Bats are known to congregate for hibernation in eight places, or hibernacula, in New Hampshire, says John Kanter, of the New Hampshire Fish and Game Department. All of the New Hampshire bat hibernacula are in mines, he says. New Hampshire’s geology just doesn’t do caves the way Vermont’s does.

About half of the mines that are known bat hibernacula in New Hampshire are in the Upper Valley, he says. Each bat hibernacula in New Hampshire supports about 500 bats.

Wildlife biologists in both Vermont and New Hampshire survey known bat hibernacula once every few years. They wait several years between surveys to keep the disturbance to a minimum; but why survey at all?

“It is a place where we can get a consistent pulse of what is going on, since bats are so hard to count when they are dispersed across the landscape,” as they are in summer, says Kanter.

In New Hampshire, the small-footed bat is a conservation priority.
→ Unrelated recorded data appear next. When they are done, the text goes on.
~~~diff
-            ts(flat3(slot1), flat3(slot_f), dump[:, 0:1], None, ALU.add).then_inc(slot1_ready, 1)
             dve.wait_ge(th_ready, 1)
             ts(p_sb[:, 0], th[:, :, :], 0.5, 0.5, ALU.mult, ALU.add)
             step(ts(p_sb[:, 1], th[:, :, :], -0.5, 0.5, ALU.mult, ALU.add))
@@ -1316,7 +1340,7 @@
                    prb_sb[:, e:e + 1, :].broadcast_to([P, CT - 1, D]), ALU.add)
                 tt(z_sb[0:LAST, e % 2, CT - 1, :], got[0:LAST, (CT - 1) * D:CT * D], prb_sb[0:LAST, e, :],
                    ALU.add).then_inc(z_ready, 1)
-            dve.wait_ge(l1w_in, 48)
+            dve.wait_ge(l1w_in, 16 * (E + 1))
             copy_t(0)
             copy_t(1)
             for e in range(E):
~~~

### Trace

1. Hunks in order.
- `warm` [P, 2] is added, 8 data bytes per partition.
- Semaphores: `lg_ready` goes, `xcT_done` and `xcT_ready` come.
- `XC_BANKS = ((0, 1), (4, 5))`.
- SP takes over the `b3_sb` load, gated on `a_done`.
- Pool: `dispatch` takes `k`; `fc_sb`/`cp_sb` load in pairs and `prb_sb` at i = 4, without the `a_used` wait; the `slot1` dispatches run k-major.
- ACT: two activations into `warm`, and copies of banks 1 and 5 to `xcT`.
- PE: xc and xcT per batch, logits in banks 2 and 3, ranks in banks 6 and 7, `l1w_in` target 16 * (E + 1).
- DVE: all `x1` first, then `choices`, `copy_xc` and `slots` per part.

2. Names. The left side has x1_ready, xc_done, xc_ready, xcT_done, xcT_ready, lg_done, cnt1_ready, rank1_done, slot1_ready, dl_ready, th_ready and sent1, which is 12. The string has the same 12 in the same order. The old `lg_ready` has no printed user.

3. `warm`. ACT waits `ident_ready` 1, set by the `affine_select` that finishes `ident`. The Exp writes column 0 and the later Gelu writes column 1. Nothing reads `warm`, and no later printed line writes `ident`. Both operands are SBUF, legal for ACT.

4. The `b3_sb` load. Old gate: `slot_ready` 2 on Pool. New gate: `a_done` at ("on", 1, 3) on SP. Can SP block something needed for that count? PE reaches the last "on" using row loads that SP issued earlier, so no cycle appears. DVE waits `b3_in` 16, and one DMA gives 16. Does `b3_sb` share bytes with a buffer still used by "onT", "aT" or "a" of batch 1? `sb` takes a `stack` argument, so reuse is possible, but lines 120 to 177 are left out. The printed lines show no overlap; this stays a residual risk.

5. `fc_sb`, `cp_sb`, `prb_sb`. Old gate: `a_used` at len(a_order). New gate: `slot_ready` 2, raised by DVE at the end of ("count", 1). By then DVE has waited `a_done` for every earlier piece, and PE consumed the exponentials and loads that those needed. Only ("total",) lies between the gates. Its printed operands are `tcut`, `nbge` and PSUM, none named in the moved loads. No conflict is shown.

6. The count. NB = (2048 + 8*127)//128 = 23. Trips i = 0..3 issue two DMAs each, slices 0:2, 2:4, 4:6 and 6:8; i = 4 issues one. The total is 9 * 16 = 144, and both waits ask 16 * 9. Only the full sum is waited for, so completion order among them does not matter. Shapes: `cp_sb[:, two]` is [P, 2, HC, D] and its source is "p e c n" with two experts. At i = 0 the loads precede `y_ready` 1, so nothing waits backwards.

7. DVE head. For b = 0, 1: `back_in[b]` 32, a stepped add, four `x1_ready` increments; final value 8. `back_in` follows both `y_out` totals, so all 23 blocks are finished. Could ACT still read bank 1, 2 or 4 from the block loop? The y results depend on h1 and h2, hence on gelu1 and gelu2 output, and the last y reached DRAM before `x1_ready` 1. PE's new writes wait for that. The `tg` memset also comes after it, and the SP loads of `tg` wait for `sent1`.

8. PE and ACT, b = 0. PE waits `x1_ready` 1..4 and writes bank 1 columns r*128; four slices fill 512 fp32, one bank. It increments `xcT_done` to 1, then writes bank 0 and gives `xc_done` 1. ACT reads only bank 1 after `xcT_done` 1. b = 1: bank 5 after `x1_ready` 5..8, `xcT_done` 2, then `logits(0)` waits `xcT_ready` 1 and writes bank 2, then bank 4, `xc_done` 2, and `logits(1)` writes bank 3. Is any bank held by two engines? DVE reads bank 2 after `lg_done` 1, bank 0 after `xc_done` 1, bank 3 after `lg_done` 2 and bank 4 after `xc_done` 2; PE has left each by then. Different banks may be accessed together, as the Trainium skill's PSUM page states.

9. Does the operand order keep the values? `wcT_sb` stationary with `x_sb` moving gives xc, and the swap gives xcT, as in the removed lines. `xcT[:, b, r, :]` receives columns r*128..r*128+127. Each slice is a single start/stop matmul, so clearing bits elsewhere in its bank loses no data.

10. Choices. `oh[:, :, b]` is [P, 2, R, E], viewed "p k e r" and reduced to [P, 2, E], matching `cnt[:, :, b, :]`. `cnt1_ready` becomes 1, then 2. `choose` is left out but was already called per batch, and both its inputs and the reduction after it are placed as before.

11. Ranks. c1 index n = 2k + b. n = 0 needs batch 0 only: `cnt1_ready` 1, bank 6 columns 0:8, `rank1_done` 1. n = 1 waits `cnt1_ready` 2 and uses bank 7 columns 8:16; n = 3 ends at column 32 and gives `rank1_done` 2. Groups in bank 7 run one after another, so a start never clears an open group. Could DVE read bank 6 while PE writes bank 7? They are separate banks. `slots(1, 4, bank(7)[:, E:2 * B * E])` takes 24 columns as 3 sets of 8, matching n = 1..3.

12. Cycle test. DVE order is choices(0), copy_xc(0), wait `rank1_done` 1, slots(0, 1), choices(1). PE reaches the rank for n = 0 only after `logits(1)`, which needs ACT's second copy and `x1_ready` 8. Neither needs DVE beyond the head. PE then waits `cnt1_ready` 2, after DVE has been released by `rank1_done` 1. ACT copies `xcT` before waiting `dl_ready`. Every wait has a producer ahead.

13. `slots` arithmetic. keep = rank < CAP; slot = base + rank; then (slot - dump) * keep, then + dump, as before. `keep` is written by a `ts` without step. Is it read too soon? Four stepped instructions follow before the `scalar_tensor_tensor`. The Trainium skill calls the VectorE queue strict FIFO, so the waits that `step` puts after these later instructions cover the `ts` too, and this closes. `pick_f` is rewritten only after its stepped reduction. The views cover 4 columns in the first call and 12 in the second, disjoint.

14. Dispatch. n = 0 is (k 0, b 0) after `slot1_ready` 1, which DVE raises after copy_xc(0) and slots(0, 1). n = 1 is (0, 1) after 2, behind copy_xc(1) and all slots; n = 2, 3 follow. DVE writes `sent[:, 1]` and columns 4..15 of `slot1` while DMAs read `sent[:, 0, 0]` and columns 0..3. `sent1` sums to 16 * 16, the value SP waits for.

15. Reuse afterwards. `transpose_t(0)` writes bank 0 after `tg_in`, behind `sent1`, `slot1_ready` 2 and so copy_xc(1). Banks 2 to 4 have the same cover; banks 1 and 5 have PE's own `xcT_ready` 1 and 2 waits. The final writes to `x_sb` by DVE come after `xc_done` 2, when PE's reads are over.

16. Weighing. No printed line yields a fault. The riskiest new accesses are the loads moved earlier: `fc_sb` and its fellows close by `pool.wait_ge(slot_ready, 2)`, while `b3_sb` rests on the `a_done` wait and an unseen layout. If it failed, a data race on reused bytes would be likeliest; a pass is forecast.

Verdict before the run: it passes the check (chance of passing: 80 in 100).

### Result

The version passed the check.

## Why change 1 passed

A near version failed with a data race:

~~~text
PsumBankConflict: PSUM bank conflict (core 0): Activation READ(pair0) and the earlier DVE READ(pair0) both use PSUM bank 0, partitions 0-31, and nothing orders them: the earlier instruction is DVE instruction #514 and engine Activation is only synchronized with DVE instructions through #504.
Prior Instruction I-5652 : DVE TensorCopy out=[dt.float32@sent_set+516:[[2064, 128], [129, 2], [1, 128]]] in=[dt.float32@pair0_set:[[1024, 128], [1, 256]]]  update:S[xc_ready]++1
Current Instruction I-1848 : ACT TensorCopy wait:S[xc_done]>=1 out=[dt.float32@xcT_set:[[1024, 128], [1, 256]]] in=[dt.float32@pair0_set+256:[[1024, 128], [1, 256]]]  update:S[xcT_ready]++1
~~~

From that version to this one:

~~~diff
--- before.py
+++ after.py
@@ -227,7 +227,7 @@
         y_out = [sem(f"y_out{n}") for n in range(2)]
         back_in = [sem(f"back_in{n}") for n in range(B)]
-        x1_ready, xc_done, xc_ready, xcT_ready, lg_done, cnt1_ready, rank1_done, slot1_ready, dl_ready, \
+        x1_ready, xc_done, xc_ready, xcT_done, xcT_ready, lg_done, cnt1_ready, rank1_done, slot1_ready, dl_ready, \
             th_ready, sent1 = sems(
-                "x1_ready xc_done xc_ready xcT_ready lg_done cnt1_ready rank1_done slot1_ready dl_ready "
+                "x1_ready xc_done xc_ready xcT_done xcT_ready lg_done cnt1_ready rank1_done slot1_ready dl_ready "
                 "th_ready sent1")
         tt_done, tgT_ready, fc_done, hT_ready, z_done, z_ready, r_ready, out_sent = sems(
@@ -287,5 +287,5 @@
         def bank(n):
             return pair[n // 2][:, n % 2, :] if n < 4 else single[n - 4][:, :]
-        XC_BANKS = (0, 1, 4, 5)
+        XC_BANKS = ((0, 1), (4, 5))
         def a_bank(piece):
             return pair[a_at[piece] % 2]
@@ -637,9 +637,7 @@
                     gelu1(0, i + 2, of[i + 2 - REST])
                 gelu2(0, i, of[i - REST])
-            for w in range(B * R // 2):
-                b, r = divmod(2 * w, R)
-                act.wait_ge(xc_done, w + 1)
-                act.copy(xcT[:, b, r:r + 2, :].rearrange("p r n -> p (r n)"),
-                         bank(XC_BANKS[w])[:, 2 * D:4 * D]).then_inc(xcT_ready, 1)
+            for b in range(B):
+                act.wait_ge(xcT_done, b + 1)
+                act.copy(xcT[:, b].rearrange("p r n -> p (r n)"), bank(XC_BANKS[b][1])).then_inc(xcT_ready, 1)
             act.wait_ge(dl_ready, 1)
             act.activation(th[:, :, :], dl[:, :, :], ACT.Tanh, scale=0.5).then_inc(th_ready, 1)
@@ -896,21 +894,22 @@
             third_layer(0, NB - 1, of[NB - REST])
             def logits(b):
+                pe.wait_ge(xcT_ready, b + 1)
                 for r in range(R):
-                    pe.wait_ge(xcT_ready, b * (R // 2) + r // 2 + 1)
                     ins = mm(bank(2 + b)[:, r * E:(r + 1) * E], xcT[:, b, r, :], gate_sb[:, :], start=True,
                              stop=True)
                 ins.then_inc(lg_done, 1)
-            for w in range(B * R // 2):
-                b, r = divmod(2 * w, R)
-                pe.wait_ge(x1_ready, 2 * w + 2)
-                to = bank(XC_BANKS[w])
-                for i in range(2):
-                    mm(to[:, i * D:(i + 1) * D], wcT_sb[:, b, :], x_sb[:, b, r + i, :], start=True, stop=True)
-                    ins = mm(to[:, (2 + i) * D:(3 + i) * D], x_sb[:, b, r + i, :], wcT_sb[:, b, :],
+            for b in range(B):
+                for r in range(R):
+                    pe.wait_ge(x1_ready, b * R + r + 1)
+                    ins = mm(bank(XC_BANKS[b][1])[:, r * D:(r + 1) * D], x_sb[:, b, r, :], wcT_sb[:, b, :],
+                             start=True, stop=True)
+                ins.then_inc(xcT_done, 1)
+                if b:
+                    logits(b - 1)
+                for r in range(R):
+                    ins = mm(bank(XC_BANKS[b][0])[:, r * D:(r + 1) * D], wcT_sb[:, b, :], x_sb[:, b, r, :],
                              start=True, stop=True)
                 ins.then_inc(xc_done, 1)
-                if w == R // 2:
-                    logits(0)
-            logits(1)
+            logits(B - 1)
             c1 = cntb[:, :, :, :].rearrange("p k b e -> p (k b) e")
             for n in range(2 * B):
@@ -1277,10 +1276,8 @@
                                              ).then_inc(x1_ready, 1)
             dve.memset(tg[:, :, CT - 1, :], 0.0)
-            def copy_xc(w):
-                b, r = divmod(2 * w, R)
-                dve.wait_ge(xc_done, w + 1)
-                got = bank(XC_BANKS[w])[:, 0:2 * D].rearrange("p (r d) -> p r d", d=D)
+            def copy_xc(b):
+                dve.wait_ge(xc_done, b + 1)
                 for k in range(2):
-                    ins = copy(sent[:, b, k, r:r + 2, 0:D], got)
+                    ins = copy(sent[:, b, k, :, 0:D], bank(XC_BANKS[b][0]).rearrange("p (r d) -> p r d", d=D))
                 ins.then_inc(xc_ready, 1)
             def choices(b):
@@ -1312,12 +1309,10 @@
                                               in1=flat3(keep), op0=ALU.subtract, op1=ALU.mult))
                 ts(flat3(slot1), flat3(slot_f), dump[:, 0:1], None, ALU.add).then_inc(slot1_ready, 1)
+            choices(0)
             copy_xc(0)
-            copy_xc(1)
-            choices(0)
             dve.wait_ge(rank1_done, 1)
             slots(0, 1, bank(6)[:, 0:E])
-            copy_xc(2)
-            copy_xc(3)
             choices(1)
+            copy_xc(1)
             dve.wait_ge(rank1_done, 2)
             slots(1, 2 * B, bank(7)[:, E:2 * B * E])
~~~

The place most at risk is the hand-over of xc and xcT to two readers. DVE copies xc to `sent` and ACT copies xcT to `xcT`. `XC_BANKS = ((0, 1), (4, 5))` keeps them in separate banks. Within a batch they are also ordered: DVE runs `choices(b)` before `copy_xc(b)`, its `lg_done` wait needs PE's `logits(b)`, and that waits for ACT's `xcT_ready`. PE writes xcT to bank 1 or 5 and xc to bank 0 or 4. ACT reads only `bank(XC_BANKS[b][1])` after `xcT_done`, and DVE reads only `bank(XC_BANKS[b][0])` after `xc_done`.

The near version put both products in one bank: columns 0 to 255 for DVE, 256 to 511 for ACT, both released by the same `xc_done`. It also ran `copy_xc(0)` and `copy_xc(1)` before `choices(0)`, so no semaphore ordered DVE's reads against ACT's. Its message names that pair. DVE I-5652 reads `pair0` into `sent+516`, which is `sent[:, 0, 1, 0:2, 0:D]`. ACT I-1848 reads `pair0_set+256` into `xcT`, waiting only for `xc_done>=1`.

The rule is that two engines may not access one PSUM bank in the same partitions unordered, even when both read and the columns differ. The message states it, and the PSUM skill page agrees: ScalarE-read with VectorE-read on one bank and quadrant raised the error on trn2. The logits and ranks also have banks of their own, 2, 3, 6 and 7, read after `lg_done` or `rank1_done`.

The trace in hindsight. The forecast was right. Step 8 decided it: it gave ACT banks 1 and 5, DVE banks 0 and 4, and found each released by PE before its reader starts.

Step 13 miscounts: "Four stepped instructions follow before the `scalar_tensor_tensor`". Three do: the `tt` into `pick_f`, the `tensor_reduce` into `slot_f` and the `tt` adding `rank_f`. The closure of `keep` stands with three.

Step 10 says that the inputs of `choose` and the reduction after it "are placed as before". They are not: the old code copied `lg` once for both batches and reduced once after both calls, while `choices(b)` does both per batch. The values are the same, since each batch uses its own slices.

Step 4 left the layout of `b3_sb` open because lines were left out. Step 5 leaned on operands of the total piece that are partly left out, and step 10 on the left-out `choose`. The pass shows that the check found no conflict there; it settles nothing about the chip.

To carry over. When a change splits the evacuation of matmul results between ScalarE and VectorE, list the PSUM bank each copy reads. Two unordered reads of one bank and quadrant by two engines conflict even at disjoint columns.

In Vermont, it’s the federally endangered Indiana bat that causes the greatest concern. Both species are known to hibernate in the Connecticut River valley.

Darling notes that the winter surveys don’t get an absolute number of bats in an area. There are too many bats squeezed into crevices and hidden in parts of the cave where humans don’t fit. Still, scientists can get an idea of the general trend of a bat population.

Unfortunately, worldwide, that trend has been downward. In North America, the hub of bats’ vulnerability seems to be caves.

“From our viewpoint, hibernacula are vital to bat survival in a region. If you have any number of bats in a mine or cave, it is very important that it be conserved, particularly from any blockage or closing of the cave openings,” says Darling.

The solution is in recognizing bat hibernacula and creating conservation plans. Darling says this is just what two private landowners in Vermont did this summer. They received grants to gate their bat caves against human access and, with the Department, created cave-management plans.

The good news, says Darling, is that today there is wider recognition of bats’ significant role in the natural environment, and therefore more funding is available for bat research.

No matter how much we learn about bats, the thought of bats in a cave may still give us the chills. But if you are spooked, it may help to remember that in our area, especially in winter, it’s the bats who are vulnerable.